Beta carotene is found in oranges and vegetables such as carrots, spinach, and sweet potatoes.
Sweet potatoes are an excellent source — one 1/2-cup (100-gram) serving of baked sweet potato contains enough beta carotene to provide more than six times the DV of vitamin A.
Carotenoids like beta carotene help keep your skin healthy by acting as a natural sunblock.
When consumed, this antioxidant is incorporated into your skin and helps protect your skin cells from sun exposure. This may help prevent sunburn, cell death, and dry, wrinkled skin.
Interestingly, high amounts of beta carotene may also add a warm, orange color to your skin, contributing to an overall healthier appearance.
2. Sunflower Seeds
In general, nuts and seeds are good sources of skin-boosting nutrients.
Sunflower seeds are an excellent example.
One ounce (28 grams) of sunflower seeds packs 49% of the DV for vitamin E, 41% of the DV for selenium, 14% of the DV for zinc, and 5.5 grams of protein.

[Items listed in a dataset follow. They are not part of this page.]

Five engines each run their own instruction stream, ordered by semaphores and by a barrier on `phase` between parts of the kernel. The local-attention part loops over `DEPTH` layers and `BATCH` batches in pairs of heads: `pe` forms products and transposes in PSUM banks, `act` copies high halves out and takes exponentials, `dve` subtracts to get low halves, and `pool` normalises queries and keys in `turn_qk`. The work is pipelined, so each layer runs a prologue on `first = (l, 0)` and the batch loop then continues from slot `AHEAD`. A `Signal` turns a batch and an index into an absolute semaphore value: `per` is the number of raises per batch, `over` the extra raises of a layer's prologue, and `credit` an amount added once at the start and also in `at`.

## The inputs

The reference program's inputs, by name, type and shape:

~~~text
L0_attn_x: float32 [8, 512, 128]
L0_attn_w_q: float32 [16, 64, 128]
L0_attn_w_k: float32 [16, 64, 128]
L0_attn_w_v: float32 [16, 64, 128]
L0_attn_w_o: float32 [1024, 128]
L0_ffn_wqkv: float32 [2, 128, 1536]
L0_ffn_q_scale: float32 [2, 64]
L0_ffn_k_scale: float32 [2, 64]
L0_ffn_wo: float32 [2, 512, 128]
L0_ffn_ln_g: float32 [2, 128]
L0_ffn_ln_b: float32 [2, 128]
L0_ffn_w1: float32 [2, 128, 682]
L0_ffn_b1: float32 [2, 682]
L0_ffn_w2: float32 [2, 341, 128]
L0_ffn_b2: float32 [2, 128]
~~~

Avocados are high in healthy fats. These fats benefit many functions in your body, including the health of your skin.
Getting enough of these fats is essential to help keep skin flexible and moisturized.
One study involving over 700 women found that a high intake of total fat — specifically the types of healthy fats found in avocados — was associated with more supple, springy skin.
Preliminary evidence also shows that avocados contain compounds that may help protect your skin from sun damage. UV damage to your skin can cause wrinkles and other signs of aging.
Avocados are also a good source of vitamin E, which is an important antioxidant that helps protect your skin from oxidative damage. Most Americans don’t get enough vitamin E through their diet.
Interestingly, vitamin E seems to be more effective when combined with vitamin C.
Vitamin C is also essential for healthy skin. Your skin needs it to create collagen, which is the main structural protein that keeps your skin strong and healthy.
Vitamin C deficiency is rare these days, but common symptoms include dry, rough, and scaly skin that tends to bruise easily.
Vitamin C is also an antioxidant that helps protect your skin from oxidative damage caused by the sun and the environment, which can lead to signs of aging.
A 100-gram serving, or about 1/2 an avocado, provides 14% of the Daily Value (DV) for vitamin E and 11% of the DV for vitamin C.